A culture that truly focuses on output rather than presenteeism will support remote work. One that places high value on wellbeing will understand the gains to be had when wellbeing is prioritized. An infrastructure that provides easy communication between employees – remote and in the office and support for remote workers will likely find offering home-working to be beneficial.
One size doesn’t fit all and the success of an employee working remotely is likely to boil down to a person’s style of working and the job that they do. Some people find office chatter very distracting, whilst others may find it hard to knuckle down with a TV nearby at home. Some thrive from seeing the team each day, and others will work better if they have the opportunity to better juggle their home responsibilities.
As the world of work changes and more people embrace the idea of remote working there’s been plenty of research into its benefits.
According to a study by Global Workplace Analytics, 86 percent of remote workers feel they are more productive working from home. Research also suggests that remote workers produce 43 percent more business volume than their in-office counterparts.
Stanford professor, Nick Bloom, conducted a study to evaluate the benefits of working from home.
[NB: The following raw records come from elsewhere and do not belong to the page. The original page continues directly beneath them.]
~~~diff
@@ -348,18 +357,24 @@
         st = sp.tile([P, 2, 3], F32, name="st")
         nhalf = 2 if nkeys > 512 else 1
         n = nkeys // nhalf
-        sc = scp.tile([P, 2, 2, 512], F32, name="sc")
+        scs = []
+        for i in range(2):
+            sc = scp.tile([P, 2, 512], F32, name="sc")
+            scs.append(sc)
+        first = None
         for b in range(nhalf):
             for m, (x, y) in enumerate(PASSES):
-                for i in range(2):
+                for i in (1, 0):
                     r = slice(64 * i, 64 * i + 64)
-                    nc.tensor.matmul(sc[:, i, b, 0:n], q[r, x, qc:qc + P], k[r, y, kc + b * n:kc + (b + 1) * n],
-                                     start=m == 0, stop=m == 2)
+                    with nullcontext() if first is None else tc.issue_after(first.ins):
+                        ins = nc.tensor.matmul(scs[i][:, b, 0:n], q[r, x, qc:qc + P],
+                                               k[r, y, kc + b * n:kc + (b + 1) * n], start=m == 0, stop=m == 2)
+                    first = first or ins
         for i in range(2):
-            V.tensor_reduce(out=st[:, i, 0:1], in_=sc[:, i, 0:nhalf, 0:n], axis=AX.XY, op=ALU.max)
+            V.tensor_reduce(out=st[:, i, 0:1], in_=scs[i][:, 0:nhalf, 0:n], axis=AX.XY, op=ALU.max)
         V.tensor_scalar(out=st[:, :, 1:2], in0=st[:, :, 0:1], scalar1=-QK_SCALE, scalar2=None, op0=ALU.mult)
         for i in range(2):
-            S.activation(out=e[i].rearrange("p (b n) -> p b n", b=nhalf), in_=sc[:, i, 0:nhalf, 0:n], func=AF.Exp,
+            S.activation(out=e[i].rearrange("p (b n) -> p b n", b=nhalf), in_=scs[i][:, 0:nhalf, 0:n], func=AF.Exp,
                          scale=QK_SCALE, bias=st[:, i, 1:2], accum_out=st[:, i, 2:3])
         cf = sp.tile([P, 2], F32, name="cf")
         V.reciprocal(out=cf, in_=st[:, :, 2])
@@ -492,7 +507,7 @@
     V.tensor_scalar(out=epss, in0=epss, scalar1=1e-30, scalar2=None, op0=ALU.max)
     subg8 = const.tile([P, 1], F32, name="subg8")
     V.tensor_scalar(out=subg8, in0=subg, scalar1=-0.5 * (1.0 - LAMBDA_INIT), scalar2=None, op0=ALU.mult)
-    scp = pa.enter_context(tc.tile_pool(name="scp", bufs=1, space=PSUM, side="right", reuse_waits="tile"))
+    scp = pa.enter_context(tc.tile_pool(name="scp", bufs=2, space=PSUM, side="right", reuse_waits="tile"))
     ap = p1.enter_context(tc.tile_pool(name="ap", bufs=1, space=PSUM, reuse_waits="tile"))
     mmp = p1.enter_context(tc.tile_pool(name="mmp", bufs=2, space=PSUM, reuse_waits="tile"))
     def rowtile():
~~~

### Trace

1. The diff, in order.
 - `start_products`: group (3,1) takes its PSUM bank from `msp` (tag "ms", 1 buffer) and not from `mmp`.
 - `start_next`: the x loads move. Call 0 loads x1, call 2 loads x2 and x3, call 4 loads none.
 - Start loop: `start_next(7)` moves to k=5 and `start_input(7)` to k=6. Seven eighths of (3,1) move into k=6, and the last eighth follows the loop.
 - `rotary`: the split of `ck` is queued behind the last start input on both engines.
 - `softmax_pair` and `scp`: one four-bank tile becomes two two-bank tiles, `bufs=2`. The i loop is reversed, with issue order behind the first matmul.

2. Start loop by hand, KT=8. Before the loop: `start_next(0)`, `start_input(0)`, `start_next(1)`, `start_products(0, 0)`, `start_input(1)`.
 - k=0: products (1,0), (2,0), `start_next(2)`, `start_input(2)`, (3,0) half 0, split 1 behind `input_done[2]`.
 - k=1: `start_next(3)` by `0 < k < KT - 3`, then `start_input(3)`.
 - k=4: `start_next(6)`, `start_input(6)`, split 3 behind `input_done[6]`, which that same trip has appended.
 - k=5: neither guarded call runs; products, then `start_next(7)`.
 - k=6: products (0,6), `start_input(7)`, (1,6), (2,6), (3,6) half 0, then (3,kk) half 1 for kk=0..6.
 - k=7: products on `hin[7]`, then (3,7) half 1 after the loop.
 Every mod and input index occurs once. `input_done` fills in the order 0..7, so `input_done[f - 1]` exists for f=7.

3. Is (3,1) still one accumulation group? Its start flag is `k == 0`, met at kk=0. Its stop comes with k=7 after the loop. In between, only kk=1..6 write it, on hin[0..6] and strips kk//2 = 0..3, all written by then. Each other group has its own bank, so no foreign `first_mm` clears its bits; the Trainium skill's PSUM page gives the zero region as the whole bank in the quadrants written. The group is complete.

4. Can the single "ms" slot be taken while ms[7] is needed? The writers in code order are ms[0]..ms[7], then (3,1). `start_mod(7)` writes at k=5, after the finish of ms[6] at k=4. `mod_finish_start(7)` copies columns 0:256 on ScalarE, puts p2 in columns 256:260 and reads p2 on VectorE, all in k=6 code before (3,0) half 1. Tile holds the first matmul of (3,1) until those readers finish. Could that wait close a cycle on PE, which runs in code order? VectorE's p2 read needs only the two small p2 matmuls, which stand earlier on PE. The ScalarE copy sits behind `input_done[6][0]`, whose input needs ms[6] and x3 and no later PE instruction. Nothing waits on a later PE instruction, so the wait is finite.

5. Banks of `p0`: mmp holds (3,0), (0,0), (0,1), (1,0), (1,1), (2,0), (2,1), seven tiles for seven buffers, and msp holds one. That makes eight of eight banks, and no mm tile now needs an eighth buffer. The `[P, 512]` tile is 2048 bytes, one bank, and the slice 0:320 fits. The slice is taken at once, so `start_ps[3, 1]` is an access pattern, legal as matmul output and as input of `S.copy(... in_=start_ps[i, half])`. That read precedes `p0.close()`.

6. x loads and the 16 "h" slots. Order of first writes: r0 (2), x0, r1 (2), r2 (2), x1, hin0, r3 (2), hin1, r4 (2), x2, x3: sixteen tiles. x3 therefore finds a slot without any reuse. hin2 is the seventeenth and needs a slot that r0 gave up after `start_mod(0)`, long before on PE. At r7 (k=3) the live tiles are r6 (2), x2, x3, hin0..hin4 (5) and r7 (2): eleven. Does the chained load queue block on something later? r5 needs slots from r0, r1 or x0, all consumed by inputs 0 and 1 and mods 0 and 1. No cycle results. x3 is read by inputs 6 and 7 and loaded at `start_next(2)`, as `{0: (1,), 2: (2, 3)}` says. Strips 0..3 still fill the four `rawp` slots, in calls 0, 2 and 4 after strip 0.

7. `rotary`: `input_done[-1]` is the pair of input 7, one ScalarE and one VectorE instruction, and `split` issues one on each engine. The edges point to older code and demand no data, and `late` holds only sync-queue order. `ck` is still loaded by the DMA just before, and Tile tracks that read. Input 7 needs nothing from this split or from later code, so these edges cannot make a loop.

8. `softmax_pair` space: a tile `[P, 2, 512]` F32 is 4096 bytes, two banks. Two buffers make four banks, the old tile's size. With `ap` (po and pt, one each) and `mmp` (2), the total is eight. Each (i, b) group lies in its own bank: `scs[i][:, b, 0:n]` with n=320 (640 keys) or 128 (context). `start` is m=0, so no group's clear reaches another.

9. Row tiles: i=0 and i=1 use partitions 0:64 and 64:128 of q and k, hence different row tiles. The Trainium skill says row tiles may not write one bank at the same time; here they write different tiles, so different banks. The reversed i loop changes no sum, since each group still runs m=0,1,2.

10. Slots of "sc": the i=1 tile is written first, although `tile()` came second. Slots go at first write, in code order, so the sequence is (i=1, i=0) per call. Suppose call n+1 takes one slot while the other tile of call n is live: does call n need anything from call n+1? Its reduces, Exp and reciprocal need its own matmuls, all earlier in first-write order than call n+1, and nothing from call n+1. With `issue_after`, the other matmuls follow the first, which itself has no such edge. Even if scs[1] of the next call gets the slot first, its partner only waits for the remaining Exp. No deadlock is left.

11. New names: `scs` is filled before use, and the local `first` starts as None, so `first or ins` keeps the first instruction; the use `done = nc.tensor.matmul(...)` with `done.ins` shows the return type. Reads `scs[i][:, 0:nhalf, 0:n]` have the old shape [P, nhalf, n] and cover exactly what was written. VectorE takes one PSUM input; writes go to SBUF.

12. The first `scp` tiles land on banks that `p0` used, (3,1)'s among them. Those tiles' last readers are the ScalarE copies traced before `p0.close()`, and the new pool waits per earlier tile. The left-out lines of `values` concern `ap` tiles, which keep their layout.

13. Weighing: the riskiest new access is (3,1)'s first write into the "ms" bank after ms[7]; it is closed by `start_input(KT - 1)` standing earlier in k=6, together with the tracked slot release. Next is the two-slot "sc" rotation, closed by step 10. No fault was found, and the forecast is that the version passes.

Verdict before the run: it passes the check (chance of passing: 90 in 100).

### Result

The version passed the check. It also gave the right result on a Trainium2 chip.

He found, not only were workers were more productive, but they also took less sick days, worked more hours, and took fewer breaks than those in the office. The employees in his study were happier and staff turnover went down.
Better work-life balance
It’s much easier to eat a healthy diet if you work from home. Eating a better diet could help avoid many prevalent health issues that not only cause us stress but mean time off work too.
Saving time on the commute means more time to do chores, walk the dog, get some extra rest – have a better, more balanced life! Extra time, along with having that time at home or with family is a sure-fire recipe for a healthier work-life balance. A 2011 study from Staples found that employees who worked from home experienced 25 percent less stress! And less stressed employees are far more productive! Hurrah!
Employers who offer flexible or remote working will make savings in their overheads – and lower the carbon footprint of their company (with less commuting). Remote employees use their own electricity, coffee and tea supplies, perhaps even their own laptop and they won’t need desk space either! Overtime these small incremental gains mount up. In addition, employers who aren’t fussed about the location of their team open up the talent pool from which they can hire, allowing them to find exactly the right candidate, rather than having to choose from someone local.
"If people can work where they live, they are going to live in different places," says Business school economics professor John Roberts. If people would rather live nearer family, in rural areas or abroad then the gains of remote work may well stretch beyond businesses and their employees, but could potentially benefit wider society as well.